2.5.5. Refrigeration and Freezing Stability

The refrigeration and freezing stability of the samples were evaluated using the methods proposed by Aparicio-Saguilán et al. [20] and Eliasson & Ryang Kim [25]. Two dispersions were prepared using 0.25 g of starch and 5 mL of water each. These were subjected to a heating process at 85 °C for 15 min and then left to cool to room temperature. One sample was stored at 4 °C (refrigeration), and the other at −12 °C (freezing) for 24 h for each of them. Afterwards, both samples were centrifuged at 8000× g for 10 min. The liquid separated from the gel was measured. This procedure was repeated for 5 cycles, each consisting of 24 h.
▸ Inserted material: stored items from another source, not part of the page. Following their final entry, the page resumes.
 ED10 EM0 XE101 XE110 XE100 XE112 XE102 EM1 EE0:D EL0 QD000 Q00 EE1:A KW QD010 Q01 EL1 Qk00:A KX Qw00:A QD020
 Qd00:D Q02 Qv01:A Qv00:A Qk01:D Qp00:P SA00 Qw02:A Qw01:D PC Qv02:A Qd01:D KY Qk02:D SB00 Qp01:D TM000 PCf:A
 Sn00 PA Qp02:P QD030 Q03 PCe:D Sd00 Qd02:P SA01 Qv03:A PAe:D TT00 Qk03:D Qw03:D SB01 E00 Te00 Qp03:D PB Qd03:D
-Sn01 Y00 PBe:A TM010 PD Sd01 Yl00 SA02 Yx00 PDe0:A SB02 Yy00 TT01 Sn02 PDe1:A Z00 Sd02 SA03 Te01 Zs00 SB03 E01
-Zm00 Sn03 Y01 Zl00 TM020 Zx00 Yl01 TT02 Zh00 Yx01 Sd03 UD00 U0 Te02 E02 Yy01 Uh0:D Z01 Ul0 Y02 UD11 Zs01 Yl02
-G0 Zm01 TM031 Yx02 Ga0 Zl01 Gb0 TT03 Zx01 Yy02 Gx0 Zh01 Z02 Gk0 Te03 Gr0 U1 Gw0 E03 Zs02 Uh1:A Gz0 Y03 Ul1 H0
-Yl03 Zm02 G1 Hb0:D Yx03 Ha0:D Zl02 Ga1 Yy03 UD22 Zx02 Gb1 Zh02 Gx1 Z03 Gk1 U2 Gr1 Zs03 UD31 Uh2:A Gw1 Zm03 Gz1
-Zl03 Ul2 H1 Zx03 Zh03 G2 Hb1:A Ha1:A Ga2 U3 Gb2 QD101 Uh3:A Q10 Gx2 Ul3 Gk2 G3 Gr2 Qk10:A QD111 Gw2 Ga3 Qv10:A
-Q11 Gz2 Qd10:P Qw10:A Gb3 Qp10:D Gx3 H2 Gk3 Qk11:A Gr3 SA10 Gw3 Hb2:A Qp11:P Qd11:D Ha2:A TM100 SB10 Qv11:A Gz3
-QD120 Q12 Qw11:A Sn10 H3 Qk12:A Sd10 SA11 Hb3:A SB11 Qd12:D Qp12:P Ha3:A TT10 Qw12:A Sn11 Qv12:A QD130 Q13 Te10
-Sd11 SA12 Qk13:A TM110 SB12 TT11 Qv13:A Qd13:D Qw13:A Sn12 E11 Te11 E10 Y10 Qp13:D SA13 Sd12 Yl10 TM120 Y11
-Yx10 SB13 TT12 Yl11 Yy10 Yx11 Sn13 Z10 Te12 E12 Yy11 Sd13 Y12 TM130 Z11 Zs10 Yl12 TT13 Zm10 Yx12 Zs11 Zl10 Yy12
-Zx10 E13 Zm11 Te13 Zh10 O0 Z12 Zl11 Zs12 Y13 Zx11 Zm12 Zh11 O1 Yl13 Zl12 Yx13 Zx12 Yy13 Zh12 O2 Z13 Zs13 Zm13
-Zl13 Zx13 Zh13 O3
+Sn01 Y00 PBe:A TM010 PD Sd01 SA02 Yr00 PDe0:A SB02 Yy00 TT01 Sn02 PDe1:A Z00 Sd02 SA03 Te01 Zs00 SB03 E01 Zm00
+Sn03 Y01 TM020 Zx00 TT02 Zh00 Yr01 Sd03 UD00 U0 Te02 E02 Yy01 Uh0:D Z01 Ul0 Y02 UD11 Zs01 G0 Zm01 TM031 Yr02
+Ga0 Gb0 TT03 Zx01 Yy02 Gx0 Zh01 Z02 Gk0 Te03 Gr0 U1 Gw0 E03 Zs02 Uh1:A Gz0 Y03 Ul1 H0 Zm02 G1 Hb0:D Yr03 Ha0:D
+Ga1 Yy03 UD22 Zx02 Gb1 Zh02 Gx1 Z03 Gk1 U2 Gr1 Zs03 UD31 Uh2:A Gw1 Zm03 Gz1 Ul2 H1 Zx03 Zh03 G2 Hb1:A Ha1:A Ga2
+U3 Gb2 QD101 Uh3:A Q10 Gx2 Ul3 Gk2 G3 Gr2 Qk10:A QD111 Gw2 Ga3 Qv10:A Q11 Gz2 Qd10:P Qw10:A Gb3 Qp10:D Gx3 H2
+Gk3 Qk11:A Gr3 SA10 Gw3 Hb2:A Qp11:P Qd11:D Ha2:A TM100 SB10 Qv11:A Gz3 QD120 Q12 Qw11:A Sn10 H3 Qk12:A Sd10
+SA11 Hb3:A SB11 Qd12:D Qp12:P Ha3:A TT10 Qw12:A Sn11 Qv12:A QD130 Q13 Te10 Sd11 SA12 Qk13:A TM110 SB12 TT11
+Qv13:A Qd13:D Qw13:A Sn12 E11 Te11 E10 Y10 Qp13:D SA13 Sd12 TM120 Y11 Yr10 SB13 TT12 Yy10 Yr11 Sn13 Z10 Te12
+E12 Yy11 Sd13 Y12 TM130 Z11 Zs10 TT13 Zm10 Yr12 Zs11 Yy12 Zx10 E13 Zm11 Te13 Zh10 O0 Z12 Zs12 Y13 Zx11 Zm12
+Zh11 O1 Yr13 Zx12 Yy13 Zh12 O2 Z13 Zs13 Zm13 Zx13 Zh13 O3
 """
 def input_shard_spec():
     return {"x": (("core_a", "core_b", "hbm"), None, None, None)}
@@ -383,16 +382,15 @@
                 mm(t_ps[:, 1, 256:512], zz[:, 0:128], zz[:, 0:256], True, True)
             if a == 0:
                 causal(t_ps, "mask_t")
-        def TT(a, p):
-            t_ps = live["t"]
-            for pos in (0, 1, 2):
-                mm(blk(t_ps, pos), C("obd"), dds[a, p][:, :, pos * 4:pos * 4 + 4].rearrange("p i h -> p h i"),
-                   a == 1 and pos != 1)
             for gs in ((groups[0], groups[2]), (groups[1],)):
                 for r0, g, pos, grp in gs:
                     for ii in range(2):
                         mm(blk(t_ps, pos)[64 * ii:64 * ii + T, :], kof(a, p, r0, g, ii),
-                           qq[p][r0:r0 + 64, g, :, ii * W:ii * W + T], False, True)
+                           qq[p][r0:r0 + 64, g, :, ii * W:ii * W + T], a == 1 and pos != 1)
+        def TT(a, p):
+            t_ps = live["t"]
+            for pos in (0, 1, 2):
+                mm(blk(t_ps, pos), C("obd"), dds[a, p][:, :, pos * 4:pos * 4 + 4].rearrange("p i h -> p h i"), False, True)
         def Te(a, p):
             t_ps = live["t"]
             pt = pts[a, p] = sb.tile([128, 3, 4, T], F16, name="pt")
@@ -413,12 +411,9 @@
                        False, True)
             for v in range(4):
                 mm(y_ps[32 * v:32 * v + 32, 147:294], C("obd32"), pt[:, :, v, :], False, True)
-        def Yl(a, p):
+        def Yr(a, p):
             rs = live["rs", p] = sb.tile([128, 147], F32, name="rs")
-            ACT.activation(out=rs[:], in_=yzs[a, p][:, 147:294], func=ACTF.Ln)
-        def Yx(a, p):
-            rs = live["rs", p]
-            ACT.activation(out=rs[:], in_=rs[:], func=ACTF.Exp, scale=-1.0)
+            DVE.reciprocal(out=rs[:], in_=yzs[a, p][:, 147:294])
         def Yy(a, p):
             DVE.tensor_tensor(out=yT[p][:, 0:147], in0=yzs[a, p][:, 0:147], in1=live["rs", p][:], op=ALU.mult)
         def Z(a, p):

The percentage of syneresis was calculated using Equation (3):

$$\mathrm{S}\mathrm{y}\mathrm{n}\mathrm{e}\mathrm{r}\mathrm{e}\mathrm{s}\mathrm{i}\mathrm{s}\mathrm{ }\left(\mathrm{\%}\right)\mathrm{ }\mathrm{=}\frac{\mathrm{W}\mathrm{e}\mathrm{i}\mathrm{g}\mathrm{h}\mathrm{t}\mathrm{ }\mathrm{o}\mathrm{f}\mathrm{ }\mathrm{d}\mathrm{e}\mathrm{c}\mathrm{a}\mathrm{n}\mathrm{t}\mathrm{e}\mathrm{d}\mathrm{ }\mathrm{l}\mathrm{i}\mathrm{q}\mathrm{u}\mathrm{i}\mathrm{d}\mathrm{ }}{\mathrm{W}\mathrm{e}\mathrm{i}\mathrm{g}\mathrm{h}\mathrm{t}\mathrm{ }\mathrm{o}\mathrm{f}\mathrm{ }\mathrm{t}\mathrm{h}\mathrm{e}\mathrm{ }\mathrm{s}\mathrm{a}\mathrm{m}\mathrm{p}\mathrm{l}\mathrm{e}\mathrm{ }\mathrm{b}\mathrm{e}\mathrm{f}\mathrm{o}\mathrm{r}\mathrm{e}\mathrm{ }\mathrm{c}\mathrm{e}\mathrm{n}\mathrm{t}\mathrm{r}\mathrm{i}\mathrm{f}\mathrm{u}\mathrm{g}\mathrm{a}\mathrm{t}\mathrm{i}\mathrm{o}\mathrm{n}\mathrm{ }}\mathrm{\times }\mathrm{ }\mathrm{100}$$

(3)

2.5.6. Water Activity

The water activity of the samples was determined at 25 ± 1 °C using a water activity meter (Decagon Devices, Inc., AquaLab VSA; Pullman, WA, USA).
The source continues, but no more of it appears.